Шелер дёрнулся как от удара. Виктория действительно выглядела намного старше, чем была на самом деле.

- Во сколько же она... начала? - В голосе его слышалась усталость старого человека, уставшего видеть, как всё более и более молодые уходят все в ту же пропасть.

Посланник не ответил. Только бросил: "Нам пора" и первым шагнул вперёд.

* * *

- Виктория.

Голос вторгся в её спутанные кошмары, пронзил насквозь, до боли, до ломоты в костях, грубо выдернул на поверхность.

Вика подняла тяжёлые непослушные веки, попыталась пошевелиться - и не смогла. Перед глазами всё расплывалось, холодный, какой-то стерильный свет бил прямо в зрачки, наверху размытыми тенями двигались какие-то фигуры.

Неожиданно всё сдвинулось, над головой проплыло что-то похожее на дверной проём, и Вика поняла, что её везут куда-то на... носилках? Или как там называются эти штуковины в больнице...

В больнице! Как только пришла эта мысль, Вика поняла, где она находится. А эти фигуры - в масках и белых халатах. Наверно, её опять подобрала "скорая" на улице. Но почему её привязали?

Глаза наконец приспособились к свету, и девушка смогла взглянуть на окружающее. Сердце тревожно ёкнуло и забилось где-то в горле. Есть что-то примитивно-атавистическое в том, что заставляет людей до дрожи в коленях бояться операционных комнат. Огромное, заставленное непонятным и громоздким оборудованием помещение, стерильное и безликое, как морг. Знакомая по фильмам гигантская, круглая, вмещающая несколько ламп штуковина над операционным столом. Сам операционный стол... с какими-то железными штуками, здорово напоминающими оковы. Какие-то мониторы. И эти ужасные, бесплотные, безликие, холодные врачи.

За последние годы Вика привыкла к галлюцинациям. У неё они бывали самые причудливые, порой откровенно жуткие. И тем не менее сейчас, при виде в принципе знакомой и вполне понятной сцены, ей стало действительно страшно.

- Что происходит? - Голос прозвучал хриплым карканьем.

Никакой реакции. Медики будто забыли о её существовании, занятые каким-то таинственными медицинскими делами. Даже в её голове эта мысль прозвучала пугающе.

- Что вы хотите со мной делать?

Тишина.

Два огромных урода в белых халатах и масках подошли к ней, отдёрнули простыню. Сквозняк прошёлся по коже, вызывая мурашки, и Вика вдруг поняла, что здесь далеко не жарко. Девушка съёжилась, не то от страха, не то от холода, но уж конечно не от смущения. Разве она умеет смущаться? Кажется, умеет...
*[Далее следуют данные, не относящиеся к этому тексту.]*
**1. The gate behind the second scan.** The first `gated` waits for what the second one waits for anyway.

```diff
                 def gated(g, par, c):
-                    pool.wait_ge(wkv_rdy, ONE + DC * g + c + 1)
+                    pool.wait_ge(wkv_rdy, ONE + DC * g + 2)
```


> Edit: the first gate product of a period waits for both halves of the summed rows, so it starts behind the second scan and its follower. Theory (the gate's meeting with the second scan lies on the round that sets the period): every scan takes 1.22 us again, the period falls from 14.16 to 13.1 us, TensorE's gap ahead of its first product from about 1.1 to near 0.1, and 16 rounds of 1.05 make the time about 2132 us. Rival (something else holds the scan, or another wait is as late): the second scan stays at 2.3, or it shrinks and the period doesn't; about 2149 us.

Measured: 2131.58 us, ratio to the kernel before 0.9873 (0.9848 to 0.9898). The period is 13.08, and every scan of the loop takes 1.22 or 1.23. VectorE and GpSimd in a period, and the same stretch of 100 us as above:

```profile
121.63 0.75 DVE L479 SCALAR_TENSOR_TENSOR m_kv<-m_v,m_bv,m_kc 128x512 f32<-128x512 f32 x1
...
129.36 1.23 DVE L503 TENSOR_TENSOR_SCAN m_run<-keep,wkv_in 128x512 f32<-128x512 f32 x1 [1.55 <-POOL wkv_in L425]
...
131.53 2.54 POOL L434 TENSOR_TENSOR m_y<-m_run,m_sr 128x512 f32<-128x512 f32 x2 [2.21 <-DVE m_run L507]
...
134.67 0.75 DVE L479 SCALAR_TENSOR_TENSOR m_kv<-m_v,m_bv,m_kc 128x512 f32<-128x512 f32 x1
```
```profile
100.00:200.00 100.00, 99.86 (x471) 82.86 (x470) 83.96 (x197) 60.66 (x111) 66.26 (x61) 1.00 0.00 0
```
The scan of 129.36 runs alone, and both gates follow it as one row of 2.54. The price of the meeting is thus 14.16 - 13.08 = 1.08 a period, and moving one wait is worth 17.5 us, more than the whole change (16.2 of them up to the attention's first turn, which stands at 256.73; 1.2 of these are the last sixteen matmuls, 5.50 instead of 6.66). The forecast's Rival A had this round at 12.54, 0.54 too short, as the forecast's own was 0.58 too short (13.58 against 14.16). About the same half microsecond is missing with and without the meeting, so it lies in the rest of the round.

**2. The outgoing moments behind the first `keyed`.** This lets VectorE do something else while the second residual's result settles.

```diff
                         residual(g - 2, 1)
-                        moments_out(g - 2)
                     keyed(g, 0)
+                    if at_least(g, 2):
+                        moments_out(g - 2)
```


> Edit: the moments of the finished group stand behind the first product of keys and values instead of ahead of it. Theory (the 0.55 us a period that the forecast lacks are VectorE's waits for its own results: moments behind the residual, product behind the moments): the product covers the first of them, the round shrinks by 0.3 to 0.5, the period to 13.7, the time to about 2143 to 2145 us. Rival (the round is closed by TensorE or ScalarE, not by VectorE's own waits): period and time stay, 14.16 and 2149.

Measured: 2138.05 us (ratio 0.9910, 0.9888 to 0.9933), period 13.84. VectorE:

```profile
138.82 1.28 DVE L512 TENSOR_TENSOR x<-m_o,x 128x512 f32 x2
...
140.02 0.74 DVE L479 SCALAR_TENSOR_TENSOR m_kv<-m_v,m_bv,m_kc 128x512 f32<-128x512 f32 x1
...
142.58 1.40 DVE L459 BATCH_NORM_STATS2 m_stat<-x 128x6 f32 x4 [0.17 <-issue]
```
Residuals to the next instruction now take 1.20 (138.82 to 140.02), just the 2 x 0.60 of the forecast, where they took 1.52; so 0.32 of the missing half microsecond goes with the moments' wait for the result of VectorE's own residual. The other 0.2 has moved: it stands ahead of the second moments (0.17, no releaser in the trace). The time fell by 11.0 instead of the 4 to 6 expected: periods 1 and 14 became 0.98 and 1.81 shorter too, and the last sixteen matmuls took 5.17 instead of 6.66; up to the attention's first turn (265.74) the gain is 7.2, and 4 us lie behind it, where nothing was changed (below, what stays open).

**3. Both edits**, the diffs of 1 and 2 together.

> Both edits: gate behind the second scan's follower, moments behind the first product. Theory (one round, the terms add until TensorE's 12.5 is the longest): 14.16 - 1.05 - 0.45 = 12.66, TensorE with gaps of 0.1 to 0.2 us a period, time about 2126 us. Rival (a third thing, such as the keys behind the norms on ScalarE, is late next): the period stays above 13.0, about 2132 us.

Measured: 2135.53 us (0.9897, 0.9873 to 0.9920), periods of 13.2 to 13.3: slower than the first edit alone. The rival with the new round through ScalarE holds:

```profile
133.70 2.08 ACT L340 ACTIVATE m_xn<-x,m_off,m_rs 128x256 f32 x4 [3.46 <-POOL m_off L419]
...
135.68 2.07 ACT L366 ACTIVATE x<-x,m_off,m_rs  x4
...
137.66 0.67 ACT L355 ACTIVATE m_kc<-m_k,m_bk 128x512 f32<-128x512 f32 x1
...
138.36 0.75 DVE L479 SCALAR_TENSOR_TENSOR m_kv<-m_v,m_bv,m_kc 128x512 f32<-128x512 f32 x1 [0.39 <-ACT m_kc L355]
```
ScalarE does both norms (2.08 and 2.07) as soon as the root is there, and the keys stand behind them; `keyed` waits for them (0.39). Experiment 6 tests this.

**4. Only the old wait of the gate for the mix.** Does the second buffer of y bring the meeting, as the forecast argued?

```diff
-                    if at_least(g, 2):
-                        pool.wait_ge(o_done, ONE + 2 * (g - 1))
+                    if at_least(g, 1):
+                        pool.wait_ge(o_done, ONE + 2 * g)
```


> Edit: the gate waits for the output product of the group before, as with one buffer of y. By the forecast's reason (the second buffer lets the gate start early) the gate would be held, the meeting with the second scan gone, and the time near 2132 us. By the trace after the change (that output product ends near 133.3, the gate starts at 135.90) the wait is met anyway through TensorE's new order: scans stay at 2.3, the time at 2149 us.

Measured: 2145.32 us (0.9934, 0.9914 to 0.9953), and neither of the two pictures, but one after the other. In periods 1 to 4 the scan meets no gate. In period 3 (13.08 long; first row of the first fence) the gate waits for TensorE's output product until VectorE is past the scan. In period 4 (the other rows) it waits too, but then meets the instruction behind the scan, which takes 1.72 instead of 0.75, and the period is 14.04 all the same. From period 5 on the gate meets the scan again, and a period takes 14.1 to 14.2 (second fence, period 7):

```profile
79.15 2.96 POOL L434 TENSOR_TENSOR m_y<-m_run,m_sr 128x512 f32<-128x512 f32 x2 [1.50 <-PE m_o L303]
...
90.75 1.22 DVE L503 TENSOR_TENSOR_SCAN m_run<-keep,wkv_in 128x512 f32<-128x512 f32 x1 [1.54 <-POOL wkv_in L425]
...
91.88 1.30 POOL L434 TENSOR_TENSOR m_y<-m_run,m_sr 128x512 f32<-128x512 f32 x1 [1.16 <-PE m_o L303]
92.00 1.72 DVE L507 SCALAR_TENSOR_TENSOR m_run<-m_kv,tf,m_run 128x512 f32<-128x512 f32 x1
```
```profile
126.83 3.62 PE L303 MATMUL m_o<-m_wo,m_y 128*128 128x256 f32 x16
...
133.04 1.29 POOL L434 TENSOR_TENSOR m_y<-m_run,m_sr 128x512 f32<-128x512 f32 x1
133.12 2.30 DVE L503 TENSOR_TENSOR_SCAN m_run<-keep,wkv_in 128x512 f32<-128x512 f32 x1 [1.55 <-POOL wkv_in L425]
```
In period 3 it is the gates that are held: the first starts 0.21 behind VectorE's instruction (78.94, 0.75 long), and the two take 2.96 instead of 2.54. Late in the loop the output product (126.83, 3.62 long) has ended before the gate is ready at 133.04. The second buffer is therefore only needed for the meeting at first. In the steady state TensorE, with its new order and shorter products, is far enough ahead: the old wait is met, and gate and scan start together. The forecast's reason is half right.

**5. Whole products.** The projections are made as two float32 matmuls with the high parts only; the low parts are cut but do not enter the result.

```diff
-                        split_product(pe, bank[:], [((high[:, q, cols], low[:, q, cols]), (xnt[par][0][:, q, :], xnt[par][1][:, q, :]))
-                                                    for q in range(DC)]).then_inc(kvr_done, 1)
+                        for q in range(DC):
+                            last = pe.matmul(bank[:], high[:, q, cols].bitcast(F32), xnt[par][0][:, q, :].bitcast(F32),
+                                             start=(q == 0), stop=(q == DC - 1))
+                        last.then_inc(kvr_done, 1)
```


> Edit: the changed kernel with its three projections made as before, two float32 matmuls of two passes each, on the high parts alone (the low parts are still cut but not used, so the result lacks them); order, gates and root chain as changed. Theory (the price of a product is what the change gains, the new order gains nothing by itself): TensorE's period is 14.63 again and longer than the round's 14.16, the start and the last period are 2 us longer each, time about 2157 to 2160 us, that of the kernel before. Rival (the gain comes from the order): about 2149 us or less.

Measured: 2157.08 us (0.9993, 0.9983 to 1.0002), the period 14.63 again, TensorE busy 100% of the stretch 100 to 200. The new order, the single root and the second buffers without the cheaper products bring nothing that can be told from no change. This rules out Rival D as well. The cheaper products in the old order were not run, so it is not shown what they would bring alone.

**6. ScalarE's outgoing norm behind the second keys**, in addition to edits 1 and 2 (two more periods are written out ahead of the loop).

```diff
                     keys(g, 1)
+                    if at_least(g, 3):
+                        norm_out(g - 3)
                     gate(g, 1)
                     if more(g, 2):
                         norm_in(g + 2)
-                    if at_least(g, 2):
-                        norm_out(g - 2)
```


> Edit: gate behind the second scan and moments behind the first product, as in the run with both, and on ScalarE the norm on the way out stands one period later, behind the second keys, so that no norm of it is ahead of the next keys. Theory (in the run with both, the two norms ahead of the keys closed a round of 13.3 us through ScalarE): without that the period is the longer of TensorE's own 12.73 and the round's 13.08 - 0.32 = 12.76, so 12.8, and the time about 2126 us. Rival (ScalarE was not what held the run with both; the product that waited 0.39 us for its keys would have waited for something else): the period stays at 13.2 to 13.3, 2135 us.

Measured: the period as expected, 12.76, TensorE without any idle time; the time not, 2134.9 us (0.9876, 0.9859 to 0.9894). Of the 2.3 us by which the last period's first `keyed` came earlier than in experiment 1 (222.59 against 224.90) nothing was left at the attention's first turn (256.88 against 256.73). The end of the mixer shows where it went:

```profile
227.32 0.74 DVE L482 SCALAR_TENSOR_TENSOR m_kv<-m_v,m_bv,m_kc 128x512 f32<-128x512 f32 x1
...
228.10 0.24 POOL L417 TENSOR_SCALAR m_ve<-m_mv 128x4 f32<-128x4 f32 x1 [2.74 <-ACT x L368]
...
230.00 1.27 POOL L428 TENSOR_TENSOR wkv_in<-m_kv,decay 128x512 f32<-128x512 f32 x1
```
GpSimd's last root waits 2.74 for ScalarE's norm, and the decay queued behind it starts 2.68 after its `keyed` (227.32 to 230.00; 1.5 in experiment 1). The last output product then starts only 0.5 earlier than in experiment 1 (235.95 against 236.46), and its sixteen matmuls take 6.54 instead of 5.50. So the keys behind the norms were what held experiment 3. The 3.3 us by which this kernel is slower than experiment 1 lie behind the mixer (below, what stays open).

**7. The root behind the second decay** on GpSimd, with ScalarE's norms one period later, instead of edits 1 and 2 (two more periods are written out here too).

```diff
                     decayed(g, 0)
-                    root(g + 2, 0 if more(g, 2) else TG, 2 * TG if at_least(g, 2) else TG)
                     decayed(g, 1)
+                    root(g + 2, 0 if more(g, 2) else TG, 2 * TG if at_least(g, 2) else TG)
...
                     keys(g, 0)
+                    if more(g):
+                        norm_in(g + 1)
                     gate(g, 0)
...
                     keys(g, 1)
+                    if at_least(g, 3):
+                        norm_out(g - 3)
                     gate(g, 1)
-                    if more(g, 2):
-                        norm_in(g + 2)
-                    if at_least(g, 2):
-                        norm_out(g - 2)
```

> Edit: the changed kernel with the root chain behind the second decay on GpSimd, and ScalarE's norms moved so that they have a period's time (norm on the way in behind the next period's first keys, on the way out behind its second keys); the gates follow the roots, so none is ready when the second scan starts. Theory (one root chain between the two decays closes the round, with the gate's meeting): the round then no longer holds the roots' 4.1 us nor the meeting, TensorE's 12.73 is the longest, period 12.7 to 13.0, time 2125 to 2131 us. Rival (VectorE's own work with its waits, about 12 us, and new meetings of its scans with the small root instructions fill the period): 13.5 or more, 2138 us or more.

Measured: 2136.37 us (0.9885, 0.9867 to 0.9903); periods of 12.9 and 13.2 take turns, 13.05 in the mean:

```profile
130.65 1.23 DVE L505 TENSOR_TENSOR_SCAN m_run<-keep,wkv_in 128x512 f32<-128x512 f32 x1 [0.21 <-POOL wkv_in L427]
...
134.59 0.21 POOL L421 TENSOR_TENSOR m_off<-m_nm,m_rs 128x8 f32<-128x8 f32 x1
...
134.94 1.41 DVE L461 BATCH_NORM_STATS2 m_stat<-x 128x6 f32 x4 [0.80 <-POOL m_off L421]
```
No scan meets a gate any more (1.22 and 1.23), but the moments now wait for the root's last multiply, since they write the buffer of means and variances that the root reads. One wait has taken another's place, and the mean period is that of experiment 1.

Амбалы наклонились, что-то делая с её руками и ногами. В тот момент, когда девушка открыла было рот для нового протеста, подняли простыню, на которой лежала беспомощная жертва, и одним лёгким, отработанным движением переместили Вику на операционный стол. Прямо под свет этой огромной пугающей прабабушки всех ламп.

- Что вы делаете?

Теперь её голос был тонким и писклявым - от паники. Девушка попыталась дёрнуться, страшные металлические штуковины звонко защёлкнулись на её запястьях и лодыжках.

Ужас вскипел одуряющим варевом. Эти двое... Они не смотрели на неё как на человеческое существо или уж тем более как на молодую женщину. Нет, они смотрели как на... мясо.

В голове мгновенно всплыли все рассказываемые шёпотом истории о незаконной пересадке органов, о донорах, из которых эти ценные внутренности вырезали. Сама не понимая почему, Вика начала беззвучно плакать. Две солёные дорожки пробежали по её лицу, оросили губы горечью.

- Что вы делаете? - тонко, безнадёжно спросил детский голосок.

- Ничего, о чём бы вам следовало волноваться, юная дама. - Холодный, безразличный голос. Как раз такой, как бывает у сумасшедших хирургов из фильмов ужасов. - На самом деле мы оказываем вам огромную услугу.

Стоявший у её изголовья был, как и все, в маске и в белом халате, но что-то в том, как он держался и двигался, яснее ясного говорило, что это - самый главный и самый сумасшедший из всех хирургов. Он держал перед собой руки в перчатках, стараясь ни к чему не прикасаться ("чтобы не занести микробов" - смутно припомнилось Вике), и его глаза были бледные, какие-то водянистые, как у настоящего маньяка. Почему-то слова этого охотника за органами Вику совсем не успокоили.

Она рванулась, и тело отозвалось на резкое движение болью.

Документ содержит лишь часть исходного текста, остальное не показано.